Infos : http://prison.eu.org

Publié dans CQFD n°2, juin 2003.

 
Tabouret électrique « Les États faisant preuve d’un haut niveau de respect des droits humains sont les plus à même de contribuer à la sécurité internationale », déclarait en mars le secrétaire d’Etat américain Colin Powel. Les prisonniers de la base navale américaine de Guantanamo, capturés lors de la guerre en Afghanistan, en savent quelque chose. Détenus depuis dix-huit mois sans inculpation, sans jugement, sans avocat et en violation de tous les traités internationaux, leur chance de quitter Cuba les pieds devant augmente de jour en jour. Fin mai, le commandant du camp Delta, le général Geoffrey Miller, a annoncé que la construction d’une chambre d’exécution à l’intérieur du camp était à l’étude. Les prisonniers seront jugés par un tribunal militaire, condamnés et exécutés sans quitter le camp et sans possibilité de faire appel. Leurs avocats devront obligatoirement être américains.
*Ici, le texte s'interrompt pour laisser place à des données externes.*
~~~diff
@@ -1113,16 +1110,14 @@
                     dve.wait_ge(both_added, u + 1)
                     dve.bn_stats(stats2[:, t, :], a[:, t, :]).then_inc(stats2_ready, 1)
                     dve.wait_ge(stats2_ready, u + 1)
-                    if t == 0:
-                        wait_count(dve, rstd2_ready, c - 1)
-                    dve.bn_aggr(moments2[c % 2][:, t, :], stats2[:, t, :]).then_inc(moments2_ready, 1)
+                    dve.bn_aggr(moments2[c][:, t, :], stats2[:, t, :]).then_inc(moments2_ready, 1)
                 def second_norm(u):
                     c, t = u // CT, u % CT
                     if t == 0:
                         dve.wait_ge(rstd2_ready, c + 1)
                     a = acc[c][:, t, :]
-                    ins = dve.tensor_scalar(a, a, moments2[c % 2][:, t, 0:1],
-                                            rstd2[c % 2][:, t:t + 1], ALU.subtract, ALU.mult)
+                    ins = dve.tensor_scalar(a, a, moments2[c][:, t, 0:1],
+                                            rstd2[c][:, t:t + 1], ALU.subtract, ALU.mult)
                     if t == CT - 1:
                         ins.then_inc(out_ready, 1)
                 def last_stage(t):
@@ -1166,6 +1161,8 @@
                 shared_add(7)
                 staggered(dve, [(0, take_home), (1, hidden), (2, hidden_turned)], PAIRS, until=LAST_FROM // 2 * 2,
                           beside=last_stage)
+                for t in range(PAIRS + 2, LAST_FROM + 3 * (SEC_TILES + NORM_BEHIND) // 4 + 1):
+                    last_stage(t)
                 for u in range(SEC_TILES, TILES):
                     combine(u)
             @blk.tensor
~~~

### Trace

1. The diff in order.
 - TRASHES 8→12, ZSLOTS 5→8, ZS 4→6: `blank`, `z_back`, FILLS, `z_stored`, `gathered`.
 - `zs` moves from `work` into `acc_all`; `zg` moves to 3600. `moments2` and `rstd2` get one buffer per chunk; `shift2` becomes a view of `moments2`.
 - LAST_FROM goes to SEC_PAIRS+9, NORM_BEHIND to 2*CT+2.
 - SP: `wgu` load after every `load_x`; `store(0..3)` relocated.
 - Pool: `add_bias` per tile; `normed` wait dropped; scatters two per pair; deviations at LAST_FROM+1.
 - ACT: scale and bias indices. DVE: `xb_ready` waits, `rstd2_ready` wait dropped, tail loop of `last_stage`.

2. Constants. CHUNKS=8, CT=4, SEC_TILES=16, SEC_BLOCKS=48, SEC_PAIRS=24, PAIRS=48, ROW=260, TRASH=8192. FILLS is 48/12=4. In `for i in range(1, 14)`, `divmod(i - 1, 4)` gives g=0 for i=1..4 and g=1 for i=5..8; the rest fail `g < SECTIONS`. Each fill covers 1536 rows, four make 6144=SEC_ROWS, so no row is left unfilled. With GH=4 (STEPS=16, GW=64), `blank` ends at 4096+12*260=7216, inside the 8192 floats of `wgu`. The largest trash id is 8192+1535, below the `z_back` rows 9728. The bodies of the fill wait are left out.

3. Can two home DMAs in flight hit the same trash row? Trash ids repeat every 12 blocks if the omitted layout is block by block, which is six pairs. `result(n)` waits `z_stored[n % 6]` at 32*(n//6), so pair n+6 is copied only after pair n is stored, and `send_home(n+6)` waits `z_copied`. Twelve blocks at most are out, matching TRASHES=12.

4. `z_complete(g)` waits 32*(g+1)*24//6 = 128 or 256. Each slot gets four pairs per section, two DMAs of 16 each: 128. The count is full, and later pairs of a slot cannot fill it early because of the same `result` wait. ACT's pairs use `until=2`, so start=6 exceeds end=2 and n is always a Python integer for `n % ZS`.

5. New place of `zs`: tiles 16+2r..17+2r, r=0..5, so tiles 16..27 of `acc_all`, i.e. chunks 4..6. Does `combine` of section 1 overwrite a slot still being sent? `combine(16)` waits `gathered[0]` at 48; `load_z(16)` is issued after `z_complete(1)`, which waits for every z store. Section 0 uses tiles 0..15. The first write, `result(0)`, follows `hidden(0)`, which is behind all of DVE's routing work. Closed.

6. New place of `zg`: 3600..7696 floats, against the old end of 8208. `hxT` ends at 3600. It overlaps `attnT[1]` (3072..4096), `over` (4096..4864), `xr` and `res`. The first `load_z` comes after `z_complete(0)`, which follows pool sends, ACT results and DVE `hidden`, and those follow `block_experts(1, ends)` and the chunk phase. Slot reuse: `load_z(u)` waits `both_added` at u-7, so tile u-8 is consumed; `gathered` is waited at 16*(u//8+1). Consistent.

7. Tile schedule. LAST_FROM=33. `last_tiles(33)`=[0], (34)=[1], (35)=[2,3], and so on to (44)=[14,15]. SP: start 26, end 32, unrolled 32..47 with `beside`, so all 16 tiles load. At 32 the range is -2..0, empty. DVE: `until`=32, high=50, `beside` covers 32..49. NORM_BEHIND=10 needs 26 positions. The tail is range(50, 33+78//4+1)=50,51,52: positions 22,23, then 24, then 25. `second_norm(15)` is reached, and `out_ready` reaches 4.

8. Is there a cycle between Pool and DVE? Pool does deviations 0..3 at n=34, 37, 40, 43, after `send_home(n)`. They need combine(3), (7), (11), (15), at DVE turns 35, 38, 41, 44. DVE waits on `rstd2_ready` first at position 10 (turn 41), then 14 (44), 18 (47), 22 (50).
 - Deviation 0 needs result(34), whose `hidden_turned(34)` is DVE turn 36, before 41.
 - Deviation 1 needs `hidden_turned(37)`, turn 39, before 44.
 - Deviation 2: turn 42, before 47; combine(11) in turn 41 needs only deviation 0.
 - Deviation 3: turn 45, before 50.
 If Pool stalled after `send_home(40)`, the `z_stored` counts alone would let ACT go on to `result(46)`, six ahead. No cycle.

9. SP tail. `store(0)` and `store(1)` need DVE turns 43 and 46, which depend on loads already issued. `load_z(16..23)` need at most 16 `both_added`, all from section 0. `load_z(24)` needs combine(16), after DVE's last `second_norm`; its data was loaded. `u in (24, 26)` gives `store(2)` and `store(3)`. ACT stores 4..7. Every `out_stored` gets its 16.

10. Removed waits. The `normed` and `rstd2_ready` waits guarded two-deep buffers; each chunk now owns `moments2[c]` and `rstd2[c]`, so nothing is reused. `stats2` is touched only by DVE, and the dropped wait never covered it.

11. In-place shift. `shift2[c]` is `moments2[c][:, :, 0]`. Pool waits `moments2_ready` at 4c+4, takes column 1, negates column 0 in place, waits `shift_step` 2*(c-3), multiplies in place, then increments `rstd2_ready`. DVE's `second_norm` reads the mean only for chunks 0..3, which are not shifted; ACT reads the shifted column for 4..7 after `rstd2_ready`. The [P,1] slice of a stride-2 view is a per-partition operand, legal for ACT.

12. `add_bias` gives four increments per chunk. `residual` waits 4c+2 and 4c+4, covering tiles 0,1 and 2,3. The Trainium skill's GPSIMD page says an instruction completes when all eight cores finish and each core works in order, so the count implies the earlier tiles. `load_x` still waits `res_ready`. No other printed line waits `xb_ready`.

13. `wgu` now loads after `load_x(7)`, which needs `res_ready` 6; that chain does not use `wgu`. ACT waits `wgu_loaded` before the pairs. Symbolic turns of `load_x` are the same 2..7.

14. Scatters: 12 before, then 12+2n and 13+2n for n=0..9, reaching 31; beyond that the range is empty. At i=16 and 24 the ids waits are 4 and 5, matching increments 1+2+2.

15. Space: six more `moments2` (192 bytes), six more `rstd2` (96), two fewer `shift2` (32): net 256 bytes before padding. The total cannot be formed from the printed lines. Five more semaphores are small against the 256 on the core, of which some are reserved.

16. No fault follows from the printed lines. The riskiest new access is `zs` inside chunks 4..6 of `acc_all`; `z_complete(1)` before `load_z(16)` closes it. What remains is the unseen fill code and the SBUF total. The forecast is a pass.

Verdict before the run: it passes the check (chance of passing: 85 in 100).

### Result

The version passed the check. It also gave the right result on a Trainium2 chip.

Plus de 650 personnes de 43 nationalités différentes sont actuellement détenues à Guantanamo, dont des enfants de treize ans qualifiés par le Pentagone de « terroristes très dangereux ». Parce qu’ils n’ont pas de game-boy ? Presse et canons Profitant de la tenue du salon du Bourget, Le Point du 13 juin publie cinq pages sur l’écrasante domination de l’industrie de guerre américaine. Le journal s’attriste en lettres grasses que « la France dépense pour sa défense moins du dixième du budget militaire américain ». Un (...)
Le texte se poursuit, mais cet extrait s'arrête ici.